* _WORK TASK_: Search the entries for the word "shift" and pull out each line that has it.

[Items from a data source]
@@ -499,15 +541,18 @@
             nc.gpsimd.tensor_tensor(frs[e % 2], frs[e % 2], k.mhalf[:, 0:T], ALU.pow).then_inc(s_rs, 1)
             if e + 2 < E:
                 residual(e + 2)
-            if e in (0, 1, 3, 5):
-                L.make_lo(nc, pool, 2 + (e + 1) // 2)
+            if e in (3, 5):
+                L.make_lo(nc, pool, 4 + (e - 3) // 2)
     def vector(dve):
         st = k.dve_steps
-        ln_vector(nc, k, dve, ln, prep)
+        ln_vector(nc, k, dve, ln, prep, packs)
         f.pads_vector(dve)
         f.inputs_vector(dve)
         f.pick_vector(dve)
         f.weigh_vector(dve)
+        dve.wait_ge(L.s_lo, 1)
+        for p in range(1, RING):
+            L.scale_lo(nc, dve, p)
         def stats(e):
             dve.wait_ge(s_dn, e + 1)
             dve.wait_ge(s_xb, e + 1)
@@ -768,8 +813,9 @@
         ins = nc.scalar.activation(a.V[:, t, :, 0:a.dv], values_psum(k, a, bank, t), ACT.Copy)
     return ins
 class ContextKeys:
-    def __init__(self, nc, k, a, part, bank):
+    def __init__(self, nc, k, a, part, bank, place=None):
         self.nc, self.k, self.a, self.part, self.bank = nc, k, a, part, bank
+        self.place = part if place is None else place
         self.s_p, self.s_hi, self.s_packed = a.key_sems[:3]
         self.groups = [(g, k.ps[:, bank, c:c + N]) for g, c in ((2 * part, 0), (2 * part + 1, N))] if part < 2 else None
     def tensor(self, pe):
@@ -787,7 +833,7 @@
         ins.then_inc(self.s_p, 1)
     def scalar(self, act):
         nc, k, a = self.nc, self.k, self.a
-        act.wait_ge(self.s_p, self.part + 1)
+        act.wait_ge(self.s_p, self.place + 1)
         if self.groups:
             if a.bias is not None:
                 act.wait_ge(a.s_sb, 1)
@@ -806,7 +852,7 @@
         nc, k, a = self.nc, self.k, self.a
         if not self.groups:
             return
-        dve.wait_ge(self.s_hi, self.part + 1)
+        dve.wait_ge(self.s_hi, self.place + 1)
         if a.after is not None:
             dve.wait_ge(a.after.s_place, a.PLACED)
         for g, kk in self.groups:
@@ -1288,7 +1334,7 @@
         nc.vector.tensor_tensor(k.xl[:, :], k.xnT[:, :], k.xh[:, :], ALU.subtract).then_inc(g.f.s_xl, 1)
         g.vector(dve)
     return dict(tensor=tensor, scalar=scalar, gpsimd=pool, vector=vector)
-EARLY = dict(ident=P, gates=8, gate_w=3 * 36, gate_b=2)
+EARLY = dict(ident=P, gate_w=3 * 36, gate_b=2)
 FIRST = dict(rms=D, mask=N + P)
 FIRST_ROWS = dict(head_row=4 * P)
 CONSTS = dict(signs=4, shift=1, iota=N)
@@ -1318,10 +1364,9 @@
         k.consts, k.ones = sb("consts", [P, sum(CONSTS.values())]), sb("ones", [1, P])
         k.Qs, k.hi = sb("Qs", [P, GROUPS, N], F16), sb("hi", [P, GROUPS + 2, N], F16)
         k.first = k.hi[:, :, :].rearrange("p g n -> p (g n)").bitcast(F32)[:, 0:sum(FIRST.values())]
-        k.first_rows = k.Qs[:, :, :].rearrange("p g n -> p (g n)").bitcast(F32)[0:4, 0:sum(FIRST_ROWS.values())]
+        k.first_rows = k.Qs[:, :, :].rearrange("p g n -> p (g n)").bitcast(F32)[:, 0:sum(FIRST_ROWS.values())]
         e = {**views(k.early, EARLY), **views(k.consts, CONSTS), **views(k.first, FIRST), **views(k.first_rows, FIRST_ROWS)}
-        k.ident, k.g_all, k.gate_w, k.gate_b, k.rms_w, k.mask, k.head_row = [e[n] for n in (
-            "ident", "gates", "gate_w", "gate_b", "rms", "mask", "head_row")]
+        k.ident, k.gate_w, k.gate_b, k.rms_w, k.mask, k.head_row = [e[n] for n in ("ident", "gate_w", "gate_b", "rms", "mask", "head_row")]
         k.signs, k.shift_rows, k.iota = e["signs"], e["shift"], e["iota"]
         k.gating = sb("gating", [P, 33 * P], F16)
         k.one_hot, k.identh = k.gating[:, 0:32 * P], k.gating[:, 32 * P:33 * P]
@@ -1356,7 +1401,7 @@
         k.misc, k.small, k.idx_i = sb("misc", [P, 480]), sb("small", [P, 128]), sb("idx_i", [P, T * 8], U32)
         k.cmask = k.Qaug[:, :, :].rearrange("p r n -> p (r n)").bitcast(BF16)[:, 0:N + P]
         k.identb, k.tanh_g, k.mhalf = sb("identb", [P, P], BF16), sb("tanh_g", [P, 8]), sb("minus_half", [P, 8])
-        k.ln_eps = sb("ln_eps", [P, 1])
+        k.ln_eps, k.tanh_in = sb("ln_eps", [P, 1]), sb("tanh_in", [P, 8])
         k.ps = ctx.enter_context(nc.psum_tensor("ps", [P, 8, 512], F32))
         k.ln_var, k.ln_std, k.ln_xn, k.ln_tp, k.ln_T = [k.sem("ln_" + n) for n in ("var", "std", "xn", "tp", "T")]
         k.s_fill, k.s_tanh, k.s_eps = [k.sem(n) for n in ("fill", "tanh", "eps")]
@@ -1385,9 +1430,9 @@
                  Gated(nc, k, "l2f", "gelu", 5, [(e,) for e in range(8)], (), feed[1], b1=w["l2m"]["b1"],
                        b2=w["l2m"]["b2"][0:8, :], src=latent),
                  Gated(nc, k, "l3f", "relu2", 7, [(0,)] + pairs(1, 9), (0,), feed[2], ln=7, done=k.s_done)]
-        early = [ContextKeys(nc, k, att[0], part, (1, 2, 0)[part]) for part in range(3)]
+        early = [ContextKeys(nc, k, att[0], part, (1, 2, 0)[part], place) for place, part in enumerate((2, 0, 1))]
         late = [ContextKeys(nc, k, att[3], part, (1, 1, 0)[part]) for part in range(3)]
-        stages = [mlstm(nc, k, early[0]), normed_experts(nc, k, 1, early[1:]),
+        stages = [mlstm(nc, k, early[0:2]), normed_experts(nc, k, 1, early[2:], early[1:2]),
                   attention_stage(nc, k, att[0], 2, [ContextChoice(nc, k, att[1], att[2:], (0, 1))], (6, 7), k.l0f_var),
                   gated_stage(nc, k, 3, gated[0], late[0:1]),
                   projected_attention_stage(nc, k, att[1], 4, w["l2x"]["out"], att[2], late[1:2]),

* _RESPONSE TO THE TASK_:
 CONSTS = dict(signs=4, shift=1, iota=N)
         k.signs, k.shift_rows, k.iota = e["signs"], e["shift"], e["iota"]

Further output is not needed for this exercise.